Gina Hamilton

Gina Hamilton

No doubt you are seeing headlines like “economic Armageddon” related to the debt ceiling debacle currently playing out in Washington — and we have to use the term “playing” advisedly.

Just to recap what’s happened so far: House Republicans submitted a budget to the Senate, and after a little back and forth, Senate Democrats approved the House’s numbers for the continuing budget resolution, even though they were $70 billion or so below what the Senate thought was necessary.

So the CR got back to the House for a final vote and then, after all that, despite House Speaker John Boehner’s assurances his body would pass a clean bill, the House decided to attach a rider to the CR that would defund the Affordable Care Act.

That was a nonstarter in the Senate, and the bill was voted down.

And after ping-ponging the bill back and forth between the two houses, the government ran out of money on Day One of the fiscal year, and shut down.

Parts of it didn’t shut down because they fall within a special category of programs that are “essential” — or, funded outside congressional appropriations, which makes them what we call “entitlements.” And more people during the shutdown, which is now in its ninth day, were reassigned to the “essential” column, but not all. If you’re a civilian worker for a shipyard, you’re probably back at work. If you’re a ranger in a national park or forest, you probably aren’t.

But this is just a minor taste of the pain that will happen if the government doesn’t pass a debt ceiling increase by Oct. 17.

The U.S. Constitution and a federal act called the Second Liberty Bond Act of 1917 are contradictory on the subject.

The Fourteenth Amendment to the U.S. Constitution says this about public debt:

“The validity of the public debt of the United States, authorized by law, including debts incurred for payment of pensions and bounties for services in suppressing insurrection or rebellion, shall not be questioned.”

However, the WW I-era Liberty Bond Act establishes a debt ceiling for the first time, and gave the Executive Branch the authority to spend up to that debt ceiling.

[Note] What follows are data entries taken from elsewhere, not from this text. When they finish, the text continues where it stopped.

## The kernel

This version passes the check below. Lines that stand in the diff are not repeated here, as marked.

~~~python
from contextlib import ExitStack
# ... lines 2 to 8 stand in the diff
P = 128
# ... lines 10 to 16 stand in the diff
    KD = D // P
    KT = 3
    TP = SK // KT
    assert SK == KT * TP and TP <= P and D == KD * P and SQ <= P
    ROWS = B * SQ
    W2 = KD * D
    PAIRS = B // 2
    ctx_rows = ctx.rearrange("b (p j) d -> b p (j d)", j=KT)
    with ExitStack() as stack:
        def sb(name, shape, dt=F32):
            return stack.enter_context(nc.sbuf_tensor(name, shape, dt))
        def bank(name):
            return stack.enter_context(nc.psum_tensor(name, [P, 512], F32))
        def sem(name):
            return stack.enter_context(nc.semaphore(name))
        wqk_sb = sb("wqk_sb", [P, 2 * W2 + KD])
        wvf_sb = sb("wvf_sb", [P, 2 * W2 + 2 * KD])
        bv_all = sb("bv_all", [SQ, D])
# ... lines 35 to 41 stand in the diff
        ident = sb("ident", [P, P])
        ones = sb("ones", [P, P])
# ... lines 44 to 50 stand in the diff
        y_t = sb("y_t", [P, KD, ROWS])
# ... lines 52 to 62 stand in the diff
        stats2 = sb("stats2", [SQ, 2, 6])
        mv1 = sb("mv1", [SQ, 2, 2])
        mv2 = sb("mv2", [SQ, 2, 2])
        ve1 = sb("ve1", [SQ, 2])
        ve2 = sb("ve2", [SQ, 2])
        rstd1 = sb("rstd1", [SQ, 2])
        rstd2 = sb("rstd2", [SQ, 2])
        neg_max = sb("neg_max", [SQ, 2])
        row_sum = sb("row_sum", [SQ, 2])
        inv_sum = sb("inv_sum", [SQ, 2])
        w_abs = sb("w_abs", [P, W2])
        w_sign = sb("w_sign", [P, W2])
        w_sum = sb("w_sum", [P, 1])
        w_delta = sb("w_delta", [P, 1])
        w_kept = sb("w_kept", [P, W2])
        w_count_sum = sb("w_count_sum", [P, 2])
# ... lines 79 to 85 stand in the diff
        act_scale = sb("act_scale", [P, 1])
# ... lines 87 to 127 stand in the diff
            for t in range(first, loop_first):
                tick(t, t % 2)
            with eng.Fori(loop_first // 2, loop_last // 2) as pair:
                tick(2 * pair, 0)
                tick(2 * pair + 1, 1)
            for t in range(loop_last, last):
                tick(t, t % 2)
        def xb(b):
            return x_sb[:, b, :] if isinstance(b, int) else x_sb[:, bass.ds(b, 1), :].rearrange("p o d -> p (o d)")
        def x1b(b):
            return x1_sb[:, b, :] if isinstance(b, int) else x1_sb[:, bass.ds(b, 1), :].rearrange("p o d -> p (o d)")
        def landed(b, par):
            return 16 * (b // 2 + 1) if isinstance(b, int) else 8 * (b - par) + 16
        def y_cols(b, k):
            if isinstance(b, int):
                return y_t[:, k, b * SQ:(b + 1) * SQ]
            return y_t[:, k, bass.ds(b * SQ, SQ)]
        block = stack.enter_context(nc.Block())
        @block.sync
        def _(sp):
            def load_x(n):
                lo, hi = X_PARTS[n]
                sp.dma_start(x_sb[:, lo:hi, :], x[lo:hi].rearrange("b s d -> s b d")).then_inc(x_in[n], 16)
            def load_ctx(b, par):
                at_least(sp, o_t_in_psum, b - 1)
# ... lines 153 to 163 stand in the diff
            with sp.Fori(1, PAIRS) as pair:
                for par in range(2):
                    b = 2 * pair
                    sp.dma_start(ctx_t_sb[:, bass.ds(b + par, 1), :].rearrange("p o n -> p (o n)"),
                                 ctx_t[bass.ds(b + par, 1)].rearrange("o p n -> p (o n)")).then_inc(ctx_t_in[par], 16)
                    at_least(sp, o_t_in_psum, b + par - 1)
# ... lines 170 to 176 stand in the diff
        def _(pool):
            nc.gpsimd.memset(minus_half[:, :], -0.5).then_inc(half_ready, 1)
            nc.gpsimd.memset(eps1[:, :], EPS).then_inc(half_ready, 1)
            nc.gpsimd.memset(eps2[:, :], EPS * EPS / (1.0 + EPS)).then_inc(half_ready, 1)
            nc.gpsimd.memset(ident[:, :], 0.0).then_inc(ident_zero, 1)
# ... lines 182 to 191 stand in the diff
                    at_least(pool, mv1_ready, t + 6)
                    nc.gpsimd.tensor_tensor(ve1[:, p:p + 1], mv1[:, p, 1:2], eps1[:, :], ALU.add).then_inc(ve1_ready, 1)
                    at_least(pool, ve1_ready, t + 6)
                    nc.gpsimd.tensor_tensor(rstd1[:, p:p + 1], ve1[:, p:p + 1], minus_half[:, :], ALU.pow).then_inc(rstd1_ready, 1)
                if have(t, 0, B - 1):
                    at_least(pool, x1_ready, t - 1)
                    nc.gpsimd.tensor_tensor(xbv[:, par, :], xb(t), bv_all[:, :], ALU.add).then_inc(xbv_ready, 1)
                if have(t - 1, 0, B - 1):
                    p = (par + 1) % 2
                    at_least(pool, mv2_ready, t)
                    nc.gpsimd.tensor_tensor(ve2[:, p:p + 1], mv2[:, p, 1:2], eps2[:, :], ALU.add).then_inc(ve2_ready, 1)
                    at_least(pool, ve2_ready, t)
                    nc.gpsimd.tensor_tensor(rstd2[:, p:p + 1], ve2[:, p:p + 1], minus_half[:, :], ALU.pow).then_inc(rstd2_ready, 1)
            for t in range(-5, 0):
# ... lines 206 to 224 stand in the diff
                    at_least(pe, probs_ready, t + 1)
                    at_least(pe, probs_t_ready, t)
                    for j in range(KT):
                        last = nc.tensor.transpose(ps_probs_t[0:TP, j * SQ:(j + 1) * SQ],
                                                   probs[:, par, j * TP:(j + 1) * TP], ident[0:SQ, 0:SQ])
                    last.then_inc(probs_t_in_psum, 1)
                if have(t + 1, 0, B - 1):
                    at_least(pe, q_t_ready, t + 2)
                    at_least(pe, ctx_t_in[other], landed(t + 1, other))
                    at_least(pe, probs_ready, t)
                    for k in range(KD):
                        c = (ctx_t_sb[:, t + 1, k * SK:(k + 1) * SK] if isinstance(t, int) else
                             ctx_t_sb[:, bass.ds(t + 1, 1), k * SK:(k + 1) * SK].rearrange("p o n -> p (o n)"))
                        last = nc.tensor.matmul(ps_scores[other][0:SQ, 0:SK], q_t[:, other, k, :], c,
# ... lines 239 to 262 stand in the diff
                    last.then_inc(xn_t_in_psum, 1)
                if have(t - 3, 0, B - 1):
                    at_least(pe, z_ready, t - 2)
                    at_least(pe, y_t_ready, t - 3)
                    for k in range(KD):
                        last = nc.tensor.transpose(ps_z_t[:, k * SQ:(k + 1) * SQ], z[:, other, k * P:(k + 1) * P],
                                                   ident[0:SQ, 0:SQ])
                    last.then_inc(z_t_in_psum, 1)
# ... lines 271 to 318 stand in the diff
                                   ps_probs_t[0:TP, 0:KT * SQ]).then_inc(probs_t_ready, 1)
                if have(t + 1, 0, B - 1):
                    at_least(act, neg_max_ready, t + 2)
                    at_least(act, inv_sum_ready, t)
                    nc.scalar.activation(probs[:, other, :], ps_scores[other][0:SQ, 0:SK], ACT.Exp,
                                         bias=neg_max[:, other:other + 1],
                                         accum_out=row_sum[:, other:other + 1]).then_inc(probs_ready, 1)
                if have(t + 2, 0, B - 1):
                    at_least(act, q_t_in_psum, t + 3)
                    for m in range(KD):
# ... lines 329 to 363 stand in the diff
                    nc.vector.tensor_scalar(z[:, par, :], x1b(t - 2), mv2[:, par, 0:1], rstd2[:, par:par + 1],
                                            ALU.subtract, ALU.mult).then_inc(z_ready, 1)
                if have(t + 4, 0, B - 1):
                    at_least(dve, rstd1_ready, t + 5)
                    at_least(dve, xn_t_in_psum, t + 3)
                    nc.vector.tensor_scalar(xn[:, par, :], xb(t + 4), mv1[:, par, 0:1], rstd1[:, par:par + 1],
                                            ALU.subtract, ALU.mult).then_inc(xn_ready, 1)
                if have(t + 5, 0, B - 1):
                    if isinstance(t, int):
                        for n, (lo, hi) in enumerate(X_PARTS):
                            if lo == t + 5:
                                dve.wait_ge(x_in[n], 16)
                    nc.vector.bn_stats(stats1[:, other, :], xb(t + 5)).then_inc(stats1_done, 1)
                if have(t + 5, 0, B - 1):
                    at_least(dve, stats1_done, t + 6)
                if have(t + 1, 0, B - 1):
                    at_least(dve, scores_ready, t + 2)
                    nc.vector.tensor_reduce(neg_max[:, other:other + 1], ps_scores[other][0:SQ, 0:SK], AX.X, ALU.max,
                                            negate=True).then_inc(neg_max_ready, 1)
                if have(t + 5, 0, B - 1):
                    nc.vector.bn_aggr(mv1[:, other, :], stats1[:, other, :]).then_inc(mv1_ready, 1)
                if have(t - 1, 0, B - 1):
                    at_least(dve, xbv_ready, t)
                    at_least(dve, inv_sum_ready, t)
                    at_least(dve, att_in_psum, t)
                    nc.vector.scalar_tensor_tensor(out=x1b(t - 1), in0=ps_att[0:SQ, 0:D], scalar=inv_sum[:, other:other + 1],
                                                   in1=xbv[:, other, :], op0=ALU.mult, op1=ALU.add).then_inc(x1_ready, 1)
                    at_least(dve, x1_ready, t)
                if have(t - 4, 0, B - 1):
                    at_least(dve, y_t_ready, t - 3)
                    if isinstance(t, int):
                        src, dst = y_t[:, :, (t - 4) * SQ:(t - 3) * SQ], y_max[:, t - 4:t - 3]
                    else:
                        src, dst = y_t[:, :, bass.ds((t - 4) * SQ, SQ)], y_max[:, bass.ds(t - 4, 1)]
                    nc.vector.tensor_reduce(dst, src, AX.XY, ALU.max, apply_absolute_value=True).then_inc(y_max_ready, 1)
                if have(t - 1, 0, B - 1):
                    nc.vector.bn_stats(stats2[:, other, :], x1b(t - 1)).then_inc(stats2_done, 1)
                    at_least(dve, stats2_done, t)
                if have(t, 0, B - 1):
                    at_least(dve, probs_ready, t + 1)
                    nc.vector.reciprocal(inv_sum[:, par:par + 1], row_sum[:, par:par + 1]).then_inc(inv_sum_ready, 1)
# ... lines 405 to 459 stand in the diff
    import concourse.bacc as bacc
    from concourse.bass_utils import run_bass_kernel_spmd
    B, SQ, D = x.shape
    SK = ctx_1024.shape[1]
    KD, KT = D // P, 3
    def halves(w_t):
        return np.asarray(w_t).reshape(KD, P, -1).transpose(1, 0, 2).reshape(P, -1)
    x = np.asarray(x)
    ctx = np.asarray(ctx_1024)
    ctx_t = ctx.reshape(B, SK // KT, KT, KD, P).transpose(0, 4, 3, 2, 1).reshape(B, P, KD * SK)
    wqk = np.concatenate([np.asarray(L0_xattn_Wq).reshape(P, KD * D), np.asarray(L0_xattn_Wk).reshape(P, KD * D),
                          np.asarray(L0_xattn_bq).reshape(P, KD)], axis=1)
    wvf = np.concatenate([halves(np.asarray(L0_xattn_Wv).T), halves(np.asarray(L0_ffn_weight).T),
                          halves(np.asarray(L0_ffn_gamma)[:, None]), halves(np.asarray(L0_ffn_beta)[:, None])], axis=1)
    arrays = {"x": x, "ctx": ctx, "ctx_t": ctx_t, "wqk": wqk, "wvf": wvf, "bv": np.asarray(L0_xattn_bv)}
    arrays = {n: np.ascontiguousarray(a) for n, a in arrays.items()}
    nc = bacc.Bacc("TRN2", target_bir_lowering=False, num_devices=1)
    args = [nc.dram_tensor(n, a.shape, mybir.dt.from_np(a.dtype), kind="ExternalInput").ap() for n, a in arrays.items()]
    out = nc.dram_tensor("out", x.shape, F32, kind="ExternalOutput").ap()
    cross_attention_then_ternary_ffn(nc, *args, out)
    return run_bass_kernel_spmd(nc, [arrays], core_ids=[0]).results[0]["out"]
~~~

Congress has the power to raise or lower the debt ceiling; however, the executive still has the obligation to pay bills already incurred, including pensions, Social Security, VA benefits and, now, a portion of pensions abdicated by companies that go bankrupt. We are also mandated to pay the interest on the debt.

The United States has never defaulted on its debts.

So the Executive Branch is in a bit of a bind. They can follow a World War I-era act of Congress or they can follow the Constitution, but unless Congress raises the debt ceiling, they can’t do both.

If you were the president and the Treasury secretary, what would you do?

You’d try to get Congress to do its job first, I suspect, but since House Republicans have dug their heels in, you’d start looking for other options.

No matter what you do, you’re breaking one law or the other, and the House GOP is likely to impeach you over it.

So you’d likely pick the option that’s likely to cause the least harm to the most people. In other words, you’d ignore the debt ceiling act and pay the bills — all of them.

That way, you keep the economy on an even keel and let our creditors breathe again.

Will it be enough to encourage people to keep investing in the United States? That’s difficult to know.

One of the worries is that there would be a two-tier bond system.

Right now, people buy bonds in short-term treasuries because they’re considered rock solid safe, even if they don’t earn much interest.

Will people buy them if they don’t have congressional blessing? Will people still accept that the full faith and credit of the United States is still the place to stash their cash?

The answer is “probably.” If the United States offers bonds, they will be indistinguishable from bonds already issued. Our creditors know what our debt is, and they’re still buying our bonds now, and not demanding higher interest rates because of our high debt. In fact, the opposite is true.

Will the market react positively or negatively to smashing the debt ceiling?

The market would react very poorly if the United States stopped paying its obligations, so despite the novelty of the situation, it’s likely that the market would be so relieved that it would probably even rally on the news.

What if President Obama used his executive powers to have coins made — a couple of trilliondollar platinum coins, say — and deposited those in the U.S. Treasury to bring down the debt so that he didn’t have to smash the debt ceiling, but instead “paid” it down?

That’s the only option that would theoretically leave the debt ceiling intact while still continuing to pay our obligations.

The threat is that the “coins” would have the effect of devaluing our currency and could lead to inflation at home and higher interest rates on bonds in the future. And there’s no guarantee that the House wouldn’t attempt to issue articles of impeachment if Obama did so.

Like much of what’s been done in the House during this Congress, an impeachment proceeding would go absolutely nowhere. The House would spend most of the winter grandstanding then issue the articles. Then the Senate would quickly schedule a vote and defeat the measure.

But it would take time away from the people’s business in an election year, perhaps score some tea party points and possibly swing the election in heavily tea party districts.

Whichever option the president chooses, it likely won’t be the one letting the House Republicans kill the full faith and credit of the United States.

But the deadline is coming up in nine days. So we’ll find out.

GINA HAMILTON, of Bath, is a Times Record staff writer and editor of the New Maine Times.